I know you can make a dynamically sized array using malloc
, but I'm interested in doing the same thing using new
, partly because malloc
is considered bad practice in C++ and mostly out of curiosity.
Say I'm writing a program that will receive an input of bytes that could be as many as MAX_INPUT_SIZE
, which is so large that allocating an array of that size could potentially impede the ability of other programs to run on the same RAM. However, all input sizes [0, MAX_INPUT_SIZE]
are equally as likely to be received. Is there a way to write the program in such a way that memory allocation on the heap is proportional to the input size so that performance of other programs are not affected unless a large enough input is received? Assume these restrictions:
- Cannot use
malloc
- Cannot use
vector
or other wrappers (let's say we are looking for extremely fast performance) - The algorithm to interpret the data MUST have all data available in one array (for performance reasons, and so that small inputs will still be processed very fast)
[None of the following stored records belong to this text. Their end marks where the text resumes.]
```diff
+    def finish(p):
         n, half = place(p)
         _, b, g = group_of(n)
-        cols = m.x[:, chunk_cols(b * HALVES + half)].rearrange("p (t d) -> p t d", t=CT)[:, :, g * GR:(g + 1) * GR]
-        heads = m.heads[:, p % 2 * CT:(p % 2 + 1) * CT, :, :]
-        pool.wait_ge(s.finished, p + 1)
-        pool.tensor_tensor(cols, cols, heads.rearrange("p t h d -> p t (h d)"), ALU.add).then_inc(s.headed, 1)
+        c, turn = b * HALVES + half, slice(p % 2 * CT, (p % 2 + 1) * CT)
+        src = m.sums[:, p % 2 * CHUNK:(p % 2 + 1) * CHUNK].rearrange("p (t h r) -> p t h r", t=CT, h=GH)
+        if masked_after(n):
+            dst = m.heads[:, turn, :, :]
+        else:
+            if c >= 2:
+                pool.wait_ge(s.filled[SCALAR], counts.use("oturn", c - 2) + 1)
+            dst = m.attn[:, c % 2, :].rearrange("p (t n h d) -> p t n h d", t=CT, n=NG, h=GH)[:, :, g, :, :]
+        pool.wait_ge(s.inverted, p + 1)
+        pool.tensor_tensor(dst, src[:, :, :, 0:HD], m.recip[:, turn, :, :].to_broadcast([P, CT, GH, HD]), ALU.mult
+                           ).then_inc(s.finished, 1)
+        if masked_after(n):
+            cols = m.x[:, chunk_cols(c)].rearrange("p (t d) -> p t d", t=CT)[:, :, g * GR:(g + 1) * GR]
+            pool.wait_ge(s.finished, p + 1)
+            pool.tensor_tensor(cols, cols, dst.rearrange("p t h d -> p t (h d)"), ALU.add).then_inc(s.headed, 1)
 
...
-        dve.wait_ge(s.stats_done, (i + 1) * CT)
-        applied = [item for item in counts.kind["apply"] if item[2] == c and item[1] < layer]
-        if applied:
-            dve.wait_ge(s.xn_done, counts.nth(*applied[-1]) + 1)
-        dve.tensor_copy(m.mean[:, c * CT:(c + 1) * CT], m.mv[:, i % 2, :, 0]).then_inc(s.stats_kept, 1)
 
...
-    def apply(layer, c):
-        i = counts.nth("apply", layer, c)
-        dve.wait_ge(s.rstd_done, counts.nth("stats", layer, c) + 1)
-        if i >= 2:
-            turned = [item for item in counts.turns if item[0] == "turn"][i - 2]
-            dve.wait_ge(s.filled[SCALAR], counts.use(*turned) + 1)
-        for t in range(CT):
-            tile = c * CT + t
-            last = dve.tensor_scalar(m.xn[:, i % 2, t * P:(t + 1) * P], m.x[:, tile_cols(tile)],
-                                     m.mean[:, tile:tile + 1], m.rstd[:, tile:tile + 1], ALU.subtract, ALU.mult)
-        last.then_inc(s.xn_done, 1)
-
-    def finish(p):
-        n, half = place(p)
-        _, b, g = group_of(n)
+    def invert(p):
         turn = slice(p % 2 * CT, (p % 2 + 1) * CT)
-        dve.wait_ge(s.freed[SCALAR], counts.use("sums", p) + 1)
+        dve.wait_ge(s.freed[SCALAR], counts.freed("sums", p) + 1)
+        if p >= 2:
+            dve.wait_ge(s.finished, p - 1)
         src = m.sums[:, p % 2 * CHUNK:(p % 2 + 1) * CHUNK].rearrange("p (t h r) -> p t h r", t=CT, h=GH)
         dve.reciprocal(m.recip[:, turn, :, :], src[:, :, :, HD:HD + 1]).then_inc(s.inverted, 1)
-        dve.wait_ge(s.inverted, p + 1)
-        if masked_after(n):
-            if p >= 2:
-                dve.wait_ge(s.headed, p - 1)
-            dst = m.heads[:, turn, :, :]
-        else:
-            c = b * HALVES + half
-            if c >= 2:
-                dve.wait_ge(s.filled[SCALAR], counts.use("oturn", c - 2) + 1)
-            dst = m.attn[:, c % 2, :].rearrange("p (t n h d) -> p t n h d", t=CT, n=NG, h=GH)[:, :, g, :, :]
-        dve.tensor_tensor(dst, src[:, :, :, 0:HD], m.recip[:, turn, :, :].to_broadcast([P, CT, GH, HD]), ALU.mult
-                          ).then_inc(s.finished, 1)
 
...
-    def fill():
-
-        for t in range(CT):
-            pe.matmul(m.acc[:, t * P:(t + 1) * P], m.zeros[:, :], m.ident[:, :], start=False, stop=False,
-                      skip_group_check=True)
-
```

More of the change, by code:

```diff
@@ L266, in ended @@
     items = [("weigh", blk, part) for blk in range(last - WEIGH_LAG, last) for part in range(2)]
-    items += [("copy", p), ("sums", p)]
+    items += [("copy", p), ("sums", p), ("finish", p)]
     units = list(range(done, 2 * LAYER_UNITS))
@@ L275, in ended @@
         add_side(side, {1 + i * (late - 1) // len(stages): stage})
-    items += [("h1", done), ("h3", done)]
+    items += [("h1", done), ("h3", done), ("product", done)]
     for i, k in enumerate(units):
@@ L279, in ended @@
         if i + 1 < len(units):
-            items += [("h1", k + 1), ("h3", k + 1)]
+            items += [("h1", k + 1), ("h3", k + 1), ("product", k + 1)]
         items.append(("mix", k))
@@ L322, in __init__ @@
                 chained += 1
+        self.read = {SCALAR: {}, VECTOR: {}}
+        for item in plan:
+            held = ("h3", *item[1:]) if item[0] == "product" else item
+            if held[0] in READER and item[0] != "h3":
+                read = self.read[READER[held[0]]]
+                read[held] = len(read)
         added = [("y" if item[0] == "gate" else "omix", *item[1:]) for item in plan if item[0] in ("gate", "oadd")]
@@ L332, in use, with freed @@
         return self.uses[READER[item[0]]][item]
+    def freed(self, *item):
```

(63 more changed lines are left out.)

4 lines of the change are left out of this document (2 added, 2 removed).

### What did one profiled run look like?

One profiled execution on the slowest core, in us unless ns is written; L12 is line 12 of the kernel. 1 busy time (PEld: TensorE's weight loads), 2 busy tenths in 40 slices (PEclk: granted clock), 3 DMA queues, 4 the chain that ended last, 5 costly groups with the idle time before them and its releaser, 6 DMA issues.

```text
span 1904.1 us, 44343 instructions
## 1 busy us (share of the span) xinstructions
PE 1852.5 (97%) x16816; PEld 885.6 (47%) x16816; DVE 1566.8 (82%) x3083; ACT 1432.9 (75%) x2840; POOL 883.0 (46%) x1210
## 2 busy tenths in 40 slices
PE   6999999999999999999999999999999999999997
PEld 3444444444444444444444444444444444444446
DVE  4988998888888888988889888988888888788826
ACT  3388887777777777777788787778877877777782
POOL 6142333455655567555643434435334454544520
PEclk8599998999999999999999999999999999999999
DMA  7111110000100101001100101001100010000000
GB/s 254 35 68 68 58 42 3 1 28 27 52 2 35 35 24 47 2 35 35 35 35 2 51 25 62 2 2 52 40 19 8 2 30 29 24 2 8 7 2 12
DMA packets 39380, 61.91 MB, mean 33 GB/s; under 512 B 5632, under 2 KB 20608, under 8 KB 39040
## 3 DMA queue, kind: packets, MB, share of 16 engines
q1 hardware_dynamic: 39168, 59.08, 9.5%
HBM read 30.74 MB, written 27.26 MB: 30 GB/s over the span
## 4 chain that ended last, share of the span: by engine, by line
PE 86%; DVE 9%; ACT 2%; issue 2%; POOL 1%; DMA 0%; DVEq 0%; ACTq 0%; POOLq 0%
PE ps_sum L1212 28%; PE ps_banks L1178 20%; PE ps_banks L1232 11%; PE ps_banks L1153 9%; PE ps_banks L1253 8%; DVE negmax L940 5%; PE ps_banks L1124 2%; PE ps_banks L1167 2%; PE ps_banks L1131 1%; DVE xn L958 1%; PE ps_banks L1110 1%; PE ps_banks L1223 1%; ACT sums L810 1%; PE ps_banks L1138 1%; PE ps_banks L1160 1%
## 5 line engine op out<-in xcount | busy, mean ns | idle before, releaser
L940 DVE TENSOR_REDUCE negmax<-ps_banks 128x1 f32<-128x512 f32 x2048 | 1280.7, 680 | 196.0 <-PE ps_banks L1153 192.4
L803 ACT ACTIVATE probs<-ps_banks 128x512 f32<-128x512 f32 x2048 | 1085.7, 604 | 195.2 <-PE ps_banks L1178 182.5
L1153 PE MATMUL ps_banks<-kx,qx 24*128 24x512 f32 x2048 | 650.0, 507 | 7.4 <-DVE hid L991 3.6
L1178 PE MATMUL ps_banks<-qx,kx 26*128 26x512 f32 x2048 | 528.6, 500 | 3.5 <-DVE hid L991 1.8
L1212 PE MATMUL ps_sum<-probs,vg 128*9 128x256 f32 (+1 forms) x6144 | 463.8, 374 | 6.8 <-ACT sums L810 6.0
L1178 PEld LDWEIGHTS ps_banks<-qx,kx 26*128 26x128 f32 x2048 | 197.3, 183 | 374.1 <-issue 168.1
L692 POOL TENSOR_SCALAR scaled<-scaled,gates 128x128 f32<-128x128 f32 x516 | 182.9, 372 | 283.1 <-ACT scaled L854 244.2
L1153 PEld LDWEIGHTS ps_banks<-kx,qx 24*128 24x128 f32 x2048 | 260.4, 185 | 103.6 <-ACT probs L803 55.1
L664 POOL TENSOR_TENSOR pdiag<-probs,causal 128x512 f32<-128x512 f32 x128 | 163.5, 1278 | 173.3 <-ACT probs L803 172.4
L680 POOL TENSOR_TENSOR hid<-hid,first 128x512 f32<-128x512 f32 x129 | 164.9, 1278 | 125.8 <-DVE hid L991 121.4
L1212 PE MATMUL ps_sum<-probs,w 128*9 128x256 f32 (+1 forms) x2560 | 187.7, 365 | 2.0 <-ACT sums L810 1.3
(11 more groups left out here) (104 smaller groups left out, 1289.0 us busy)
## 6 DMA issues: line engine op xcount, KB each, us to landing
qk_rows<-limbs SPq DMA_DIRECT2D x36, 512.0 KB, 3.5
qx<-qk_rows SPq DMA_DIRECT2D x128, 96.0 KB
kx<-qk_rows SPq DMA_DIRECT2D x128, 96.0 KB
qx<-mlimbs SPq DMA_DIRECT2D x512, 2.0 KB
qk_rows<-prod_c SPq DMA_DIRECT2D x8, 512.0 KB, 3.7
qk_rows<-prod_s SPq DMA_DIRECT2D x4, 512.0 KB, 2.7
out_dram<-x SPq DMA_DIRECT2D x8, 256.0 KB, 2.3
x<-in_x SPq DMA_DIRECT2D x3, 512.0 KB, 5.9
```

- Program should allocate memory approximately equal to input size
These restrictions are unrealistically tight but it's just hypothetical. Here is a potential solution:
char *data;
long long int data_size;
/* receive input size */
if( data_size <= 1000 )
data = new char[1000];
else if( data_size <= 10000 )
data = new char[10000];
...
else if( data_size <= MAX_INPUT_SIZE / 10 )
data = new char[MAX_INPUT_SIZE / 10];
else if( data_size <= MAX_INPUT_SIZE )
data = new char[MAX_INPUT_SIZE];
My question is, does the above code actually only allocate new
memory when its line of code is run, or does it prepare memory for all those new
calls, and just assign the pointer to the one requested?
Essentially, would this program run on computer where MAX_INPUT_SIZE
exceeds the available RAM, but the actual data_size
does not?
If the answer is, yes it would run, then why does new
force you to have an array size that resolves at compile time? Surely it's possible for the C++ compiler could make new
allocate dynamically then? If so then is it simply a design choice, and what would be the reasons for disallowing dynamic array size allocation?
If the answer is, no it wouldn't run, is there an alternate solution given the restrictions?